Costimulation blockade with abatacept decreases CD45R0⁺CD62L⁺ CD4⁺ T-cells, which is associated with a decrease in C-peptide decline.

Comment

Novel and valid biomarkers of both β-cell health and decline, the identification of responders as well as of the autoimmune process itself culminating in T1D are critically needed. Orban et al. previously reported that continuous 24-month costimulation blockade by abatacept significantly slows the decline of β-cell function after diagnosis (11). They subsequently evaluated peripheral blood immune cell subsets (CD4, CD8-naive, memory and activated subsets, myeloid and plasmacytoid dendritic cells, monocytes, B lymphocytes, CD4⁺CD25^high regulatory T-cells, and invariant NK T-cells) by flow cytometry at baseline, 3, 6, 12, 24, and 30 months after treatment and observed the expansion of naive (CD45R0⁻CD62L⁺) CD4 T-cells in association with a significantly slower rate of C-peptide decline.
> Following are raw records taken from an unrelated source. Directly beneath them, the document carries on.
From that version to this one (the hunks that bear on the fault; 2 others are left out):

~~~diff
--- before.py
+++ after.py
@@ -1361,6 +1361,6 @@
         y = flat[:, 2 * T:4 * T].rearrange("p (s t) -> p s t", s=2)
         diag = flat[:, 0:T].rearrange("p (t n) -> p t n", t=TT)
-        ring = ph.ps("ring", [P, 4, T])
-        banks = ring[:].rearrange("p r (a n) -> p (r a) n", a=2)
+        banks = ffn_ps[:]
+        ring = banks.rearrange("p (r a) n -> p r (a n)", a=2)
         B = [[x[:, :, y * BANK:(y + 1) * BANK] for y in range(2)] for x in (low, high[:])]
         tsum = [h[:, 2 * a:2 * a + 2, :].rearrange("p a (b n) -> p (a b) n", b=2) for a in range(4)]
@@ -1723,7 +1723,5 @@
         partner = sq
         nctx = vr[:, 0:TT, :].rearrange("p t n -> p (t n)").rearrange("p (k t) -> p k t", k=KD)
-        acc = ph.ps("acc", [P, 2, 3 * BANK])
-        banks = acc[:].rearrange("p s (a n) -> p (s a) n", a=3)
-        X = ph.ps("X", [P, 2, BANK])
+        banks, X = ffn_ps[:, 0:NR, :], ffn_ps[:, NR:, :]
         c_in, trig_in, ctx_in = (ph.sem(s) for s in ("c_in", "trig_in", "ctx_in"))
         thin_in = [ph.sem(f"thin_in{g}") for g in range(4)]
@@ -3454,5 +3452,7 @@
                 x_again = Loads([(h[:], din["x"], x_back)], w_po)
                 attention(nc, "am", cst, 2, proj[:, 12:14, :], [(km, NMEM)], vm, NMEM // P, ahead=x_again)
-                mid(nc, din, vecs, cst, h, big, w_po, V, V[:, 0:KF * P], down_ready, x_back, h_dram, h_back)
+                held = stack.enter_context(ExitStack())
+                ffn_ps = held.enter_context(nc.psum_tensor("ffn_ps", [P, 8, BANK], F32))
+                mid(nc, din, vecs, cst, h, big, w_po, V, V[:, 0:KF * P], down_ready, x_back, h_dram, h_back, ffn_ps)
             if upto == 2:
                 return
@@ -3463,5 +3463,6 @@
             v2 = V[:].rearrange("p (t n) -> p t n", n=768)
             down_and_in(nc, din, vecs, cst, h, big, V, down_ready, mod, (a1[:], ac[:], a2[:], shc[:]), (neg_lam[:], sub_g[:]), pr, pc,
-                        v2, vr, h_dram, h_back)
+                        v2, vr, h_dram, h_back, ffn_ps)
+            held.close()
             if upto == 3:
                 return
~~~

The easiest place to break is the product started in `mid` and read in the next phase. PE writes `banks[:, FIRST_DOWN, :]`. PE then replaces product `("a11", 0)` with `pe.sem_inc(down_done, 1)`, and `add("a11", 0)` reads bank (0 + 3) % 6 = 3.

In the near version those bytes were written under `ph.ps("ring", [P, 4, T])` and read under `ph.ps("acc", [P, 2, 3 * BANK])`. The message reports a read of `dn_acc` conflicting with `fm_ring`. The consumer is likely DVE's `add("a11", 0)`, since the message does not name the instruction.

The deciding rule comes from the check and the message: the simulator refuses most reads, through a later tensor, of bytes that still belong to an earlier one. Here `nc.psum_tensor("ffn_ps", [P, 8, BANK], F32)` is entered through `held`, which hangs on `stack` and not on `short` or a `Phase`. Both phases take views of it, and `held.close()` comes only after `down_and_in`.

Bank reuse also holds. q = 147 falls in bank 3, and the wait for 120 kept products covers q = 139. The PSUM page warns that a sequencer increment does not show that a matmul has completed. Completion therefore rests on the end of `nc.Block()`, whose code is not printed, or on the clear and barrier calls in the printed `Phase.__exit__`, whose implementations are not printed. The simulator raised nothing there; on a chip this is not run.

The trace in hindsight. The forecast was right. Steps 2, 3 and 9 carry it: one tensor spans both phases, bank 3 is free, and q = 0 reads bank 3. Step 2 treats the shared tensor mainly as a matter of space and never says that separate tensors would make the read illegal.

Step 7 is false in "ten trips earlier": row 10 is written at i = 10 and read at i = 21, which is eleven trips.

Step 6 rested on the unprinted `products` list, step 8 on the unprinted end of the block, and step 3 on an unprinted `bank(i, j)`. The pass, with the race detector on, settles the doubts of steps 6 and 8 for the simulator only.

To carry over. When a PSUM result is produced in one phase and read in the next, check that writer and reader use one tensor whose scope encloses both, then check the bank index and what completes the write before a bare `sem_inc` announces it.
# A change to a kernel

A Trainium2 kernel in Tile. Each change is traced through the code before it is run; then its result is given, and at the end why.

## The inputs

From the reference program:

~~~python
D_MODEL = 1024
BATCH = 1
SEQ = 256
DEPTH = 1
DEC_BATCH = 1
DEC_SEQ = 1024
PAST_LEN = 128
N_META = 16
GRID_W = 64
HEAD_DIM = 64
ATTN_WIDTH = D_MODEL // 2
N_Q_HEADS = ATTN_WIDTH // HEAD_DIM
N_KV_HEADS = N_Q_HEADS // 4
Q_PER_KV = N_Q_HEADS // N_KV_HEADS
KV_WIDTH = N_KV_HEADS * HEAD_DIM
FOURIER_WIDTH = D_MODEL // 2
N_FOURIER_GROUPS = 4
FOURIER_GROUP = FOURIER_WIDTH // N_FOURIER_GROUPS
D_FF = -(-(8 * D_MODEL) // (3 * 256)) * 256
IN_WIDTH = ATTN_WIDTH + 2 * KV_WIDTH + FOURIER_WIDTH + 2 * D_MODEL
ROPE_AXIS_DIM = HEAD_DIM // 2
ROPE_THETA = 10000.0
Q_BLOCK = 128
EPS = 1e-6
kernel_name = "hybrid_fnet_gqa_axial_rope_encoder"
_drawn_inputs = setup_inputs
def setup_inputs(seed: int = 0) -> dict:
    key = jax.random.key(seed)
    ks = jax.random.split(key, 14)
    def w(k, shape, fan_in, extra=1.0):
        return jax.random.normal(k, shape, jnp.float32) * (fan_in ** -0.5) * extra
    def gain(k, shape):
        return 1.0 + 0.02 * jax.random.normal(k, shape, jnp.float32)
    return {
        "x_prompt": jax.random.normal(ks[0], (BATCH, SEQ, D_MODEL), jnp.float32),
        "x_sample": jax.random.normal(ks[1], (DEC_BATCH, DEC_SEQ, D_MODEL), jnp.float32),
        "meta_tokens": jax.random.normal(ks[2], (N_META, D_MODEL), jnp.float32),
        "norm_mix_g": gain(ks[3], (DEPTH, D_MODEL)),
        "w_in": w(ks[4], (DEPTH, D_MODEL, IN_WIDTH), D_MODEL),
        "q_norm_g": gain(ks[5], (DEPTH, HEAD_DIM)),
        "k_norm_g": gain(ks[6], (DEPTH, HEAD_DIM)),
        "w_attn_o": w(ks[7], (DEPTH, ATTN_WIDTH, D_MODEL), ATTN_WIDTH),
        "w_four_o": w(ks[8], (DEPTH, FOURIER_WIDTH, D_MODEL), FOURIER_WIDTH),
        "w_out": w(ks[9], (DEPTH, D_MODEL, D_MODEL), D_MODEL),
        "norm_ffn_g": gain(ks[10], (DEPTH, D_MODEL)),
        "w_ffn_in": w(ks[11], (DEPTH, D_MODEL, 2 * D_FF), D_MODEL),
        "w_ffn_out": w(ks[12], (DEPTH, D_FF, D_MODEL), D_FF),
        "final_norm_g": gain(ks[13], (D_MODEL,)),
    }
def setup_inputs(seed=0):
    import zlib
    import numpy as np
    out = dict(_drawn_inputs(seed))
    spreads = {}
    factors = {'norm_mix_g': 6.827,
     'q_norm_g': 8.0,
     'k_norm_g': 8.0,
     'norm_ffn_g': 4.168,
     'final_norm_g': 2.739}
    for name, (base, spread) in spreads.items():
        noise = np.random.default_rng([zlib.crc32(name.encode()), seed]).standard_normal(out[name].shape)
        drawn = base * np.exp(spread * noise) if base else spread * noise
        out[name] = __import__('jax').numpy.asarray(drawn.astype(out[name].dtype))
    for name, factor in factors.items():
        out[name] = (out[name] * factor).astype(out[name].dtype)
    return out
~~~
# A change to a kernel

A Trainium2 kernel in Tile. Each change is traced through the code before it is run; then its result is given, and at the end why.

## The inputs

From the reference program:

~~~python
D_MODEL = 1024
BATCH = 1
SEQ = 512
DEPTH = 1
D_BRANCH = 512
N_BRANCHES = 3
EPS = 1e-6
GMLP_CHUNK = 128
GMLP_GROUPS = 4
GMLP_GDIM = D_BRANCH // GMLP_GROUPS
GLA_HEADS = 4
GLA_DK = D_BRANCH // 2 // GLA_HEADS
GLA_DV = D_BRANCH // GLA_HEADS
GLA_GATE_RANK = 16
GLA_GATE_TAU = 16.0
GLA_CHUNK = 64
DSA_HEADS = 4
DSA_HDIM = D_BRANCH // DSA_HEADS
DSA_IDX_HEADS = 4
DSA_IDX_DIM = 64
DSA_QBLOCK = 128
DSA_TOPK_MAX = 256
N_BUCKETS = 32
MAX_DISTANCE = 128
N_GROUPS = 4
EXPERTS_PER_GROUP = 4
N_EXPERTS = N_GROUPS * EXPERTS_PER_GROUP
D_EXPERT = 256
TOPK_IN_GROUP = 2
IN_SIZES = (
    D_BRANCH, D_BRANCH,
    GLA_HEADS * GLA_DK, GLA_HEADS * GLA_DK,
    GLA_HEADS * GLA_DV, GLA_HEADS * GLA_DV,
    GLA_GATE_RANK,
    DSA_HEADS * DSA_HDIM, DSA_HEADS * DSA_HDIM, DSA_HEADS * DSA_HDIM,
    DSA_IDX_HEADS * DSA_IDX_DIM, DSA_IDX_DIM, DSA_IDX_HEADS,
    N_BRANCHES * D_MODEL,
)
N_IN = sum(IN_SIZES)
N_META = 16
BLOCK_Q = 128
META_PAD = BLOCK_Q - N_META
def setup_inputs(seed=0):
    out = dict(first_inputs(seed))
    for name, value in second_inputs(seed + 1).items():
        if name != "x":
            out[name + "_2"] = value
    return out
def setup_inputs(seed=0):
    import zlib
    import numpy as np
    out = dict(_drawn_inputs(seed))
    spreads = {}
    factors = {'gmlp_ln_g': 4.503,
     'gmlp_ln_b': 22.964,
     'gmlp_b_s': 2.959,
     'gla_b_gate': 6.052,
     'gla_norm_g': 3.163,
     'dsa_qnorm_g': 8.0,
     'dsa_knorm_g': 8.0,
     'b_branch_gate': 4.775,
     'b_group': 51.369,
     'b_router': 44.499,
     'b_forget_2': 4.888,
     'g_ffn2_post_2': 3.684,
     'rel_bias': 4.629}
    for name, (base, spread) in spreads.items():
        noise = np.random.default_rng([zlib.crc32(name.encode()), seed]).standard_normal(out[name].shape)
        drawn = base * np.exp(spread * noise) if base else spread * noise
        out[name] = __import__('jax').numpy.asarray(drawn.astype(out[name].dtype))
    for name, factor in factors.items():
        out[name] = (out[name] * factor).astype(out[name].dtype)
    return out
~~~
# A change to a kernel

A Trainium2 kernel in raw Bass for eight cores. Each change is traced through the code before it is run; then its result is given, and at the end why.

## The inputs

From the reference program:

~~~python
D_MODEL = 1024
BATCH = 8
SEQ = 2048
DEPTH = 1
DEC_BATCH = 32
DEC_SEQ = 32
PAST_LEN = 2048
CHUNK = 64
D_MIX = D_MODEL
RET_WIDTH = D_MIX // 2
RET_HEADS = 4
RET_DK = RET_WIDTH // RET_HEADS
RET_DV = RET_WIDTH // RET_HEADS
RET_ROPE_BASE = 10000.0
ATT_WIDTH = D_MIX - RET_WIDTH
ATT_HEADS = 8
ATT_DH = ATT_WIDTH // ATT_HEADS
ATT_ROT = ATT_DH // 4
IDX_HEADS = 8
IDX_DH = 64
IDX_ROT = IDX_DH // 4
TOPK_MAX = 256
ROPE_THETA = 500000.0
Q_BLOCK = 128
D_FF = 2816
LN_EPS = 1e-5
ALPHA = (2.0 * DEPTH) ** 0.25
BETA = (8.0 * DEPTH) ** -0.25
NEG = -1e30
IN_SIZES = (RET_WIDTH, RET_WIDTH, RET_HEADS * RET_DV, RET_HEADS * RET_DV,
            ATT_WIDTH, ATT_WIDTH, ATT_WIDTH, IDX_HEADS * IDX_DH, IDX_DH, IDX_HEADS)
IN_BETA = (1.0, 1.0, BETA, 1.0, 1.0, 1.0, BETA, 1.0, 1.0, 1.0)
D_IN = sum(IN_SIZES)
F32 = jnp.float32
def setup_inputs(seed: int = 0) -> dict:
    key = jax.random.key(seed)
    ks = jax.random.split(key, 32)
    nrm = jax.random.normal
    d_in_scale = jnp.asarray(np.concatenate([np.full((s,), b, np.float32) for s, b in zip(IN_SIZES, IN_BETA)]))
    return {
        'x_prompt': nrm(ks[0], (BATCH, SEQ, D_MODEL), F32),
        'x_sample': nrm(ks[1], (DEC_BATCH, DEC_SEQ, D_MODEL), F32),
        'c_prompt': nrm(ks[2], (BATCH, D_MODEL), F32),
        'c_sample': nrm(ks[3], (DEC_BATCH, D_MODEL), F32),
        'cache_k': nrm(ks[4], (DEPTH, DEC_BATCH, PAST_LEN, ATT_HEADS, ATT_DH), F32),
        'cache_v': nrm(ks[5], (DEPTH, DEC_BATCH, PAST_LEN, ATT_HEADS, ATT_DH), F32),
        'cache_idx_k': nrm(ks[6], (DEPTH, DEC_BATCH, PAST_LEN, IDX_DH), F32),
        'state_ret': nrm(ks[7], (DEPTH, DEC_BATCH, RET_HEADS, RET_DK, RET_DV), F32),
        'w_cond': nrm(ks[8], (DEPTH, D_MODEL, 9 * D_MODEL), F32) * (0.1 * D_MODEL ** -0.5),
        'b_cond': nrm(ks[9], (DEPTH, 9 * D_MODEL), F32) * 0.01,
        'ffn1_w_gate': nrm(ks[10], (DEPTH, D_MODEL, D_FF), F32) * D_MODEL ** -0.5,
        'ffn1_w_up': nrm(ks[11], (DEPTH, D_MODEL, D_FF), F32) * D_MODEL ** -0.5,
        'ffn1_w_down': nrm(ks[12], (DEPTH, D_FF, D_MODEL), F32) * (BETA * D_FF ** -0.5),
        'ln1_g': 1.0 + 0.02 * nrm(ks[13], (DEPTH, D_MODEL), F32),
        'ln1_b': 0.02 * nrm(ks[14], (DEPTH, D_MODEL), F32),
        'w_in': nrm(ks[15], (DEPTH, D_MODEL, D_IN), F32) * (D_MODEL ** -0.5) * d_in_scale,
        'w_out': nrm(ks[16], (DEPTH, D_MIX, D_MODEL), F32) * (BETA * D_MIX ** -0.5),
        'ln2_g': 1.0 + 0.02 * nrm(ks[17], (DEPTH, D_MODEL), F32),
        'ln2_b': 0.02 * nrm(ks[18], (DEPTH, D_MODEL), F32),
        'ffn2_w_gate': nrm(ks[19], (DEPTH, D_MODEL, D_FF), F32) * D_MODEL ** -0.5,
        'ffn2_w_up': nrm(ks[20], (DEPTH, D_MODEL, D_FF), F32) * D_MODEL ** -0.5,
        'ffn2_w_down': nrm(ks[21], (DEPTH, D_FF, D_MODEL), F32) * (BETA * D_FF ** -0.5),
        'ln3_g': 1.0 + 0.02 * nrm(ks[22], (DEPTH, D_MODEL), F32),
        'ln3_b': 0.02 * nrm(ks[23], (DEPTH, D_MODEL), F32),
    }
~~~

Interestingly, in the placebo group, an increase in central memory (CM) CD4 T-cells (CD4⁺CD45R0⁺CD62L⁺) was significantly associated with C-peptide decline at the subsequent visit. Although these are among the first immunological biomarkers correlating with C-peptide level decline in patients with T1D, what remains to be determined are (1) the functional significance of such changes, (2) whether these observed changes and correlation with C-peptide loss will be observed with other interventions and therefore prove to be reliable biomarkers, and (3) whether reversing these findings may alter the course of the disease. Clearly, more validation studies are required.

Conclusion

In the past 5 years, more than 15 intervention studies at different stages of the disease process have been reported. Where possible benefit has been demonstrated, the therapies have been expanded to studies in larger or different populations. These include primary prevention studies (TRIGR) and secondary prevention trials (TrialNet oral insulin, teplizumab, and abatacept studies) while the remainder are in recent onset T1D subjects. The majority of these studies employ single immunomodulatory agents. Based on experience with other autoimmune diseases, cancer, and some of the studies reported herein, a combination of immunomodulatory agents is mostly likely to interdict the disease process. A better understanding of the precise mechanisms leading to the disease is critical to the development of better therapies. Hopefully studies such as The Environmental Determinants of Diabetes in the Young (TEDDY) and Network for Pancreatic Organ Donors (nPOD) will soon enlighten such mechanisms.